** What to produce **
Once you find the line with "The version deadlocked." in the entries below, return exactly every line from it through the line with "Core 0, ins I-448, InstTensorTensor".

[Stored data entries]
=====
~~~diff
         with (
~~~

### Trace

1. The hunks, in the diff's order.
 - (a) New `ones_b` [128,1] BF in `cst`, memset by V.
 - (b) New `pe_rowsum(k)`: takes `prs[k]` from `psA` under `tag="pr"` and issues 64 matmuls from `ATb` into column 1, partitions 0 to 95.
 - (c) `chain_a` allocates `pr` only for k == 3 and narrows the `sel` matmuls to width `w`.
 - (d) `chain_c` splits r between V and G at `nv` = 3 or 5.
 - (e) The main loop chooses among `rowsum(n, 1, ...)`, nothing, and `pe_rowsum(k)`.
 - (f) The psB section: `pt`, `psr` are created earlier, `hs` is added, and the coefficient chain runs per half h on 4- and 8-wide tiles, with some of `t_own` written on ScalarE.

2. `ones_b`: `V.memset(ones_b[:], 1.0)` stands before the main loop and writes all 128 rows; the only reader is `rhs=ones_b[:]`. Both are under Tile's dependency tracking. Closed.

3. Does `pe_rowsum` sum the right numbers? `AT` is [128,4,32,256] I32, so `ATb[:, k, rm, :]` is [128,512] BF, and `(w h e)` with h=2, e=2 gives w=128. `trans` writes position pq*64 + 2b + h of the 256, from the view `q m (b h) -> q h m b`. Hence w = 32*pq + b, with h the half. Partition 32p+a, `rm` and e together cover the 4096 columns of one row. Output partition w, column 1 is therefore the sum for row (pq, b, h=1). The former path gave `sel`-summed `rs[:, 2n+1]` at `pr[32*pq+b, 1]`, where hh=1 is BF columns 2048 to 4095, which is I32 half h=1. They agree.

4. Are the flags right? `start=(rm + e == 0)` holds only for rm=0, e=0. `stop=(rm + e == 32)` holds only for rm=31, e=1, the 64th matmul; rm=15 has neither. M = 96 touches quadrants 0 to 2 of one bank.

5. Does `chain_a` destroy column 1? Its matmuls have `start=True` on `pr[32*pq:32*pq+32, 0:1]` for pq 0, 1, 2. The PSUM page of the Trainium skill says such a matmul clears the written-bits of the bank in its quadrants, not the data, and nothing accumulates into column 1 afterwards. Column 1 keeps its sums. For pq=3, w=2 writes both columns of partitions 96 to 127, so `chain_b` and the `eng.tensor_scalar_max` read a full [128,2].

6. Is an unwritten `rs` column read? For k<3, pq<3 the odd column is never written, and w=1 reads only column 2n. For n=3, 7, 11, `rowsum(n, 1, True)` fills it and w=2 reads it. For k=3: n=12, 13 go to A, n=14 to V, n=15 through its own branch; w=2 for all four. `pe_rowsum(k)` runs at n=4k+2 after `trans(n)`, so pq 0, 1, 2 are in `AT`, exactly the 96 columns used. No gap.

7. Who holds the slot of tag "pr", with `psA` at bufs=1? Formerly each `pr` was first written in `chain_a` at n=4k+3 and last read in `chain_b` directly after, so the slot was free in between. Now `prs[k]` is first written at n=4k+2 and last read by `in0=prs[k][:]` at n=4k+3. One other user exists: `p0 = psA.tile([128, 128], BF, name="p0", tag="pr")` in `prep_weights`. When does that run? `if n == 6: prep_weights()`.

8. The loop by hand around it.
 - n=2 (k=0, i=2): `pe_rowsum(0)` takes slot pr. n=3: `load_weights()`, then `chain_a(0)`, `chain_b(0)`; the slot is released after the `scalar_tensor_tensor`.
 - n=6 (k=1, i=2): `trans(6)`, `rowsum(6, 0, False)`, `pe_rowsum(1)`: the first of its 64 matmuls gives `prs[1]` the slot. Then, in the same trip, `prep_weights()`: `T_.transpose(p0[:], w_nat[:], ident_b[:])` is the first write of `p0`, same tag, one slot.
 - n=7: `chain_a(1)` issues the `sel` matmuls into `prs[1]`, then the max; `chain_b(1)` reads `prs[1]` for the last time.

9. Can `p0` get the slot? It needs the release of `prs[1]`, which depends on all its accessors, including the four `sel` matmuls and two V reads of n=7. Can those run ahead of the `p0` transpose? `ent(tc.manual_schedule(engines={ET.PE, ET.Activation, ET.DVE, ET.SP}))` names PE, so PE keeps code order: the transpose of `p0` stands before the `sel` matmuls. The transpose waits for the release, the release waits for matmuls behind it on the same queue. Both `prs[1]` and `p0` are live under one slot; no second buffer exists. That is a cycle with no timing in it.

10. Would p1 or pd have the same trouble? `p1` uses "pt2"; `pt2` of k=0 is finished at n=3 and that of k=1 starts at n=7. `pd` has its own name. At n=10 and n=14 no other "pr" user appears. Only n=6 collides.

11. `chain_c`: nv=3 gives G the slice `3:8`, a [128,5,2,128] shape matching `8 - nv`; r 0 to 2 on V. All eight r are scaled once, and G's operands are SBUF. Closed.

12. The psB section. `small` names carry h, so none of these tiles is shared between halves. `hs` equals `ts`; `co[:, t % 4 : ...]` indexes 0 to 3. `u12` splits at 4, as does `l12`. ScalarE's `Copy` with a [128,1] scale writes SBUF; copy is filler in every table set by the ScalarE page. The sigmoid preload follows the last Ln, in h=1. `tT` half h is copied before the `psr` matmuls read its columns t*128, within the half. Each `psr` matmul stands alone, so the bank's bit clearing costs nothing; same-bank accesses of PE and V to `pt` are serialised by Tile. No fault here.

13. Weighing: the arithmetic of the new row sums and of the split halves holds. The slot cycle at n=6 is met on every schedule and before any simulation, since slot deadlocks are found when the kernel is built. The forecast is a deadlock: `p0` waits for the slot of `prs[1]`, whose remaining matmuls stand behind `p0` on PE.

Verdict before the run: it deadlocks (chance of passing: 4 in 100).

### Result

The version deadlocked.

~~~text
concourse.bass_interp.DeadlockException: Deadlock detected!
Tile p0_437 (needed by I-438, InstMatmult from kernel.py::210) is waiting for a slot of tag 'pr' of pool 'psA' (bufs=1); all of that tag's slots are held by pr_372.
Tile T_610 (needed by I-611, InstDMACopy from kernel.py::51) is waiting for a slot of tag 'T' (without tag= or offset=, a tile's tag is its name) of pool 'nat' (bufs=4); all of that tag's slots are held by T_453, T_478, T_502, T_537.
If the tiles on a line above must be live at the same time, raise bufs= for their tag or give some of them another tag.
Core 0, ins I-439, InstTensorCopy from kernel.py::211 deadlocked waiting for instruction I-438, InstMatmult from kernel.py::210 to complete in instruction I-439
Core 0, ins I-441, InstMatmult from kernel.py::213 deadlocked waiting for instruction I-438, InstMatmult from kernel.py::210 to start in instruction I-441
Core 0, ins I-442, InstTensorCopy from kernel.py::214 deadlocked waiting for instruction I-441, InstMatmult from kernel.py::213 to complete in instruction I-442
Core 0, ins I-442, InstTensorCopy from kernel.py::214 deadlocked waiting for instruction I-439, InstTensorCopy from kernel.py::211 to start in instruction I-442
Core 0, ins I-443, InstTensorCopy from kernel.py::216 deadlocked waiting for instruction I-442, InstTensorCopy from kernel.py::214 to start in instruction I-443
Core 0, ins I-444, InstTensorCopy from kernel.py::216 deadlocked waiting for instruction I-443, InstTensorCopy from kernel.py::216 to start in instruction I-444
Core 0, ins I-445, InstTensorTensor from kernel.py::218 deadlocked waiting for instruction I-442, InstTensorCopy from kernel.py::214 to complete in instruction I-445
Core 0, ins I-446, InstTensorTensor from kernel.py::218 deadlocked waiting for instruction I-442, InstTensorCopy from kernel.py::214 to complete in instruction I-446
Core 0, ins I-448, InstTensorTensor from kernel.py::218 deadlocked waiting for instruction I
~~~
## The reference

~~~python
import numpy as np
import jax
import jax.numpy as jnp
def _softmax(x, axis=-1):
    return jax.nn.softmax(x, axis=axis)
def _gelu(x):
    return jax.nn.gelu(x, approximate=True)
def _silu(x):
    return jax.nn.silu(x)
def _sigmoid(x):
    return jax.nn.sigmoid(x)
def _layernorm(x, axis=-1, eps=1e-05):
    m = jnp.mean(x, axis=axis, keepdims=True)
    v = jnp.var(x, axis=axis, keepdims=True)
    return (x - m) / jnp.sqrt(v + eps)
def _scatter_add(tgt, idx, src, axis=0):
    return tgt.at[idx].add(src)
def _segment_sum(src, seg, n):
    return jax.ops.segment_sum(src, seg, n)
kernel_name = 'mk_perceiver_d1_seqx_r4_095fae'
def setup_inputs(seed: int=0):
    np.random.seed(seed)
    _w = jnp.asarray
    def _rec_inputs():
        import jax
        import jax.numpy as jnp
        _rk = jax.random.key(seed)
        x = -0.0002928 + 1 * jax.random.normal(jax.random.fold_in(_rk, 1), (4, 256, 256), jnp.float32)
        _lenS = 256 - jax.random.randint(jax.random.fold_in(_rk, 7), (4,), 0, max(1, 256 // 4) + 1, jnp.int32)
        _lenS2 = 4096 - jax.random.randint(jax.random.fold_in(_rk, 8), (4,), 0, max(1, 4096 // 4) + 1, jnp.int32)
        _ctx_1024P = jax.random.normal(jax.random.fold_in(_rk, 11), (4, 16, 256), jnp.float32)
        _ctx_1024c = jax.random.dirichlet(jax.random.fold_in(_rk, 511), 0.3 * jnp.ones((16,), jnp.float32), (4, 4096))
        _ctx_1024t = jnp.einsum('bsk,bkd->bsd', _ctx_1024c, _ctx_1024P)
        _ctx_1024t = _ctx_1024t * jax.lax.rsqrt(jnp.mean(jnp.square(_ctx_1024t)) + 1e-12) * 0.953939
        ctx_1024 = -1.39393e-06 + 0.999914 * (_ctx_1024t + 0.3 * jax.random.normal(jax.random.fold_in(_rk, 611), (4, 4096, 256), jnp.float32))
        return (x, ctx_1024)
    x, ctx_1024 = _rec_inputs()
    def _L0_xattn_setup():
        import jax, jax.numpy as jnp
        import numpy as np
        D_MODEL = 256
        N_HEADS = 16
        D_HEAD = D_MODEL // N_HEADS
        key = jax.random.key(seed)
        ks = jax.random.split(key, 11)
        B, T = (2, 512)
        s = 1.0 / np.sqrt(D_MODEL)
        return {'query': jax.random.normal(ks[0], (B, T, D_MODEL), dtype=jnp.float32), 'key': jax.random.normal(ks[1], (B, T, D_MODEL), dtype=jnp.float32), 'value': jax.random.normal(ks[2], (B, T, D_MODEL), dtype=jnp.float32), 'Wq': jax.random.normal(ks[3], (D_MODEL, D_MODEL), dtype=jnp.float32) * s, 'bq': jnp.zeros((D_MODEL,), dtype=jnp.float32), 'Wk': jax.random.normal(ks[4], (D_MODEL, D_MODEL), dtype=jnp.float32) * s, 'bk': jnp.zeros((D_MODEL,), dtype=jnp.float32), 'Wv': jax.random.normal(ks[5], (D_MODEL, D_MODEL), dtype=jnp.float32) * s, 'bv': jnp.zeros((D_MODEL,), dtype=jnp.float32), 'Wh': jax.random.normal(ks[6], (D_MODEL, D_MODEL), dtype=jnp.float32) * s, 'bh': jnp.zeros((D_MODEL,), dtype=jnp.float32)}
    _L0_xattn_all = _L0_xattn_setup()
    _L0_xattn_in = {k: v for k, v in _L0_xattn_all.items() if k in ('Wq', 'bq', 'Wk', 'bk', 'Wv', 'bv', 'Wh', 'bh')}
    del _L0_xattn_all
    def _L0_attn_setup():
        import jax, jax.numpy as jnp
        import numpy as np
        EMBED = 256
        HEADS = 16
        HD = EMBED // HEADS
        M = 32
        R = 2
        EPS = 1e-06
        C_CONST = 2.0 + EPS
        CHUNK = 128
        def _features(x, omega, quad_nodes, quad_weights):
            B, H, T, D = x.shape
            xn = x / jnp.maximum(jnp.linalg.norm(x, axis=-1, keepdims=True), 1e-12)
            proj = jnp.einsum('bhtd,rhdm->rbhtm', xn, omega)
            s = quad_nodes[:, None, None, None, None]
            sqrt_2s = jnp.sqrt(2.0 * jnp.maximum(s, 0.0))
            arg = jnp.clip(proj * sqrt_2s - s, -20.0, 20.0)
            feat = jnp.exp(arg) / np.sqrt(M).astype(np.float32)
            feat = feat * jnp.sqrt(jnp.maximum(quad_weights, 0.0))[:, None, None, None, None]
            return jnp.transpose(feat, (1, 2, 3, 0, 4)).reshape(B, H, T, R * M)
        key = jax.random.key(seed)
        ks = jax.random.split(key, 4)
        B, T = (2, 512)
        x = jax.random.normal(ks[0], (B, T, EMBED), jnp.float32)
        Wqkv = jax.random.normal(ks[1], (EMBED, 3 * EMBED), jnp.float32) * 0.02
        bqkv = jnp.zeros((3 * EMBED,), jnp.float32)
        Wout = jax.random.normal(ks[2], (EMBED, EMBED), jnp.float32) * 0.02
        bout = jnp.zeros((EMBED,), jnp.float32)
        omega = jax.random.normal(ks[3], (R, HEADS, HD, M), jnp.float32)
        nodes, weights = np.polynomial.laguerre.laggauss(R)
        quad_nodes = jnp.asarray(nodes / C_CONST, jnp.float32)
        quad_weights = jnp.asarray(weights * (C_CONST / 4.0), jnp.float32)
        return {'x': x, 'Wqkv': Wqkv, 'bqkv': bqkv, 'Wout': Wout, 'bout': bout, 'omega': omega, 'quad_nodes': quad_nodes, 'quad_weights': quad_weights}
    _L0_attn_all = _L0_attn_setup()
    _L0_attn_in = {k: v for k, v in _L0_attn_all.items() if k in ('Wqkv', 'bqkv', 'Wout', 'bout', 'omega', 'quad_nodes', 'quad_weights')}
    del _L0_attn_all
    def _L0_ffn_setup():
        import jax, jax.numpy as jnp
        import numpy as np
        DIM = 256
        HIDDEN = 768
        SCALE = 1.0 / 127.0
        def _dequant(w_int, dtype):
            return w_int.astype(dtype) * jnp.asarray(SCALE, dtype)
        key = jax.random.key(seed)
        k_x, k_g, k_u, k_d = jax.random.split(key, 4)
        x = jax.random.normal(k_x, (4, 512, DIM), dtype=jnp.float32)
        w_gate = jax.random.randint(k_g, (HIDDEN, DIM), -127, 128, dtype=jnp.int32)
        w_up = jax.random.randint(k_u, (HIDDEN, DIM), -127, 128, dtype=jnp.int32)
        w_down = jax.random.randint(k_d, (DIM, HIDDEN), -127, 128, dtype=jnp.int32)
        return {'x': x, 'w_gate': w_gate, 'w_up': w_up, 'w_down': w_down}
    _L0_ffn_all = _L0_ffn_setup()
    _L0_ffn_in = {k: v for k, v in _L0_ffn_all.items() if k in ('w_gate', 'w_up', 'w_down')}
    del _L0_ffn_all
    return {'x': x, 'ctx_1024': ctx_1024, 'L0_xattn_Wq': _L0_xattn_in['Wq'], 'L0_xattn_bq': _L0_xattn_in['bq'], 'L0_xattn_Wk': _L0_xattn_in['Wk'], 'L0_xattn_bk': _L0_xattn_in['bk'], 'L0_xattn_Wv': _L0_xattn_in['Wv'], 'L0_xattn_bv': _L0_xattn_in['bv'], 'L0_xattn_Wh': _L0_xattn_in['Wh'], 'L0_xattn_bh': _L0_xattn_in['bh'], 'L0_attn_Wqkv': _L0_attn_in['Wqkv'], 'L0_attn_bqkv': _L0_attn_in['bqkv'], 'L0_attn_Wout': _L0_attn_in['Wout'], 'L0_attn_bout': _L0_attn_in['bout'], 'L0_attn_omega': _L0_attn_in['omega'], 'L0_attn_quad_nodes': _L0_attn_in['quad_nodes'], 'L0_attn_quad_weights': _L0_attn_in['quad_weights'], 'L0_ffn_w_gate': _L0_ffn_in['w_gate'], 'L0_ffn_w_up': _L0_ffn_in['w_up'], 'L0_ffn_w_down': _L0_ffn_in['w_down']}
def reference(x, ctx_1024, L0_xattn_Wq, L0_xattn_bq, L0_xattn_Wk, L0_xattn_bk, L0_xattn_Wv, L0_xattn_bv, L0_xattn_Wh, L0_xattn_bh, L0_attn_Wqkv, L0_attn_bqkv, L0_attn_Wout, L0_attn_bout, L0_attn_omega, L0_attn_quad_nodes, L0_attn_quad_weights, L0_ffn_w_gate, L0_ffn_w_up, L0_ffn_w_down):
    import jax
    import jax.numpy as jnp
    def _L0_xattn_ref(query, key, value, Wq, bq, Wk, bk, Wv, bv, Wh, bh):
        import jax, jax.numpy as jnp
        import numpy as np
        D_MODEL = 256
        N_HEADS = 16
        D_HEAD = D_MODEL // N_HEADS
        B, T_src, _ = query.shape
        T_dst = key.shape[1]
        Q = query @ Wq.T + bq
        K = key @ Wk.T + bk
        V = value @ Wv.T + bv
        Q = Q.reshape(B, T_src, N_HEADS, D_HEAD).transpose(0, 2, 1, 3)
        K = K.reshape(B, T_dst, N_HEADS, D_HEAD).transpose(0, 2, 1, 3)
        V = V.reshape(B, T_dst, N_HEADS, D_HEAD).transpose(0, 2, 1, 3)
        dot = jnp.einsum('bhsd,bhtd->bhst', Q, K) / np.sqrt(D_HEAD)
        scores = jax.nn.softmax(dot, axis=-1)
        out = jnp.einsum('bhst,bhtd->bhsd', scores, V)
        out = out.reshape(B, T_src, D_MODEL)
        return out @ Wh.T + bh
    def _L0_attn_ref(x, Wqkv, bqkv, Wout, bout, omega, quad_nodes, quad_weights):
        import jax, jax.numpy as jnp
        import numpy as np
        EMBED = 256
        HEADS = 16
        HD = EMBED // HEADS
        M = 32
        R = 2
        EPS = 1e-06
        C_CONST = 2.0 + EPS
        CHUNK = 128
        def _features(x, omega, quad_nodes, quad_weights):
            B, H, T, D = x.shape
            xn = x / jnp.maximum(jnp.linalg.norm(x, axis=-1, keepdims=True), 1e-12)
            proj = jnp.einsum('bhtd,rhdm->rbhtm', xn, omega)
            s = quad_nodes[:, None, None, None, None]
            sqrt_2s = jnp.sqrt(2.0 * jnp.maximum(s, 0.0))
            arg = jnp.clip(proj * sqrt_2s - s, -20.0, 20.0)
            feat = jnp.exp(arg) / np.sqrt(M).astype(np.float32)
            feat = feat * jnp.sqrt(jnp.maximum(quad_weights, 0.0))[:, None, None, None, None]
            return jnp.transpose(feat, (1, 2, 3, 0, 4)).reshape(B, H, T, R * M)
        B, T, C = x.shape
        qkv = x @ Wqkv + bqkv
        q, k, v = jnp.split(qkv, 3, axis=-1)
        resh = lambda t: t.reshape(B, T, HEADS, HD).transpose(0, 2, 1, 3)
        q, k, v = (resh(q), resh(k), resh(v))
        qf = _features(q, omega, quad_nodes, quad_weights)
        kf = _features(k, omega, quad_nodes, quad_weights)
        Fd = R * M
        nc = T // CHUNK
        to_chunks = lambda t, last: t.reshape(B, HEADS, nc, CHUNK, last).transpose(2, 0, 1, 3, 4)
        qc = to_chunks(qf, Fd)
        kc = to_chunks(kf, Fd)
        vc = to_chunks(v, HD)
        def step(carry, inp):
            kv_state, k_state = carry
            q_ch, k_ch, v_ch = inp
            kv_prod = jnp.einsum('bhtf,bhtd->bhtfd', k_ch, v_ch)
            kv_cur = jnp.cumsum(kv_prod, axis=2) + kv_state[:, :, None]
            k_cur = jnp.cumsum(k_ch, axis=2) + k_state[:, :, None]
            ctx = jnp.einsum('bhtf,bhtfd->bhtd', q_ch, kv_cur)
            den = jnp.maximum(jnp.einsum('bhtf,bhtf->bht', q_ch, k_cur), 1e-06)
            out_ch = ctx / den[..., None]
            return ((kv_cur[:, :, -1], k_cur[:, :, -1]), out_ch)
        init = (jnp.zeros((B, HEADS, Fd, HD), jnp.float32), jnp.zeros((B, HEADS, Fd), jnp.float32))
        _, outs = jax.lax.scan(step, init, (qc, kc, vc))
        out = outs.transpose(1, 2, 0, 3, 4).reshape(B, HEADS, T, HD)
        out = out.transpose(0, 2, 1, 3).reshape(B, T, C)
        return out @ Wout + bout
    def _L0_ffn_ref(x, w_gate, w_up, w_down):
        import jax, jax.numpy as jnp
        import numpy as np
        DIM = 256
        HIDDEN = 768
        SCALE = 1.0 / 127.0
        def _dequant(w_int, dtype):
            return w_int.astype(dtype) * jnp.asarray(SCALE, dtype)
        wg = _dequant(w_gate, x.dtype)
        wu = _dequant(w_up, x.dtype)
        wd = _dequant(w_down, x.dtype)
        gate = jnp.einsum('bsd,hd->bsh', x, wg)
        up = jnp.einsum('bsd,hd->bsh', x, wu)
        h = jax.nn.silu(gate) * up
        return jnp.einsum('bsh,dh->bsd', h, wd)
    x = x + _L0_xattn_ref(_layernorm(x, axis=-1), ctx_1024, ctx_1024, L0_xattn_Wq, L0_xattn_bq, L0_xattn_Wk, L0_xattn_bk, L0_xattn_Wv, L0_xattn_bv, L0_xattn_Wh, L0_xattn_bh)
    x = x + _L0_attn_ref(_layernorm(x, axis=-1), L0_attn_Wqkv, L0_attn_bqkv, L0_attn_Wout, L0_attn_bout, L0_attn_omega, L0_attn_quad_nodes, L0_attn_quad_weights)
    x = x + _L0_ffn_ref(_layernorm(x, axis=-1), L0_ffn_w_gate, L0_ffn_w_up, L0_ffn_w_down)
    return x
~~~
=====
** Problem solution **
The version deadlocked.

~~~text
concourse.bass_interp.DeadlockException: Deadlock detected!
Tile p0_437 (needed by I-438, InstMatmult from kernel.py::210) is waiting for a slot of tag 'pr' of pool 'psA' (bufs=1); all of that tag's slots are held by pr_372.
Tile T_610 (needed by I-611, InstDMACopy from kernel.py::51) is waiting for a slot of tag 'T' (without tag= or offset=, a tile's tag is its name) of pool 'nat' (bufs=4); all of that tag's slots are held by T_453, T_478, T_502, T_537.
If the tiles on a line above must be live at the same time, raise bufs= for their tag or give some of them another tag.
Core 0, ins I-439, InstTensorCopy from kernel.py::211 deadlocked waiting for instruction I-438, InstMatmult from kernel.py::210 to complete in instruction I-439
Core 0, ins I-441, InstMatmult from kernel.py::213 deadlocked waiting for instruction I-438, InstMatmult from kernel.py::210 to start in instruction I-441
Core 0, ins I-442, InstTensorCopy from kernel.py::214 deadlocked waiting for instruction I-441, InstMatmult from kernel.py::213 to complete in instruction I-442
Core 0, ins I-442, InstTensorCopy from kernel.py::214 deadlocked waiting for instruction I-439, InstTensorCopy from kernel.py::211 to start in instruction I-442
Core 0, ins I-443, InstTensorCopy from kernel.py::216 deadlocked waiting for instruction I-442, InstTensorCopy from kernel.py::214 to start in instruction I-443
Core 0, ins I-444, InstTensorCopy from kernel.py::216 deadlocked waiting for instruction I-443, InstTensorCopy from kernel.py::216 to start in instruction I-444
Core 0, ins I-445, InstTensorTensor from kernel.py::218 deadlocked waiting for instruction I-442, InstTensorCopy from kernel.py::214 to complete in instruction I-445
Core 0, ins I-446, InstTensorTensor from kernel.py::218 deadlocked waiting for instruction I-442, InstTensorCopy from kernel.py::214 to complete in instruction I-446
Core 0, ins I-448, InstTensorTensor from kernel.py::218 deadlocked waiting for instruction I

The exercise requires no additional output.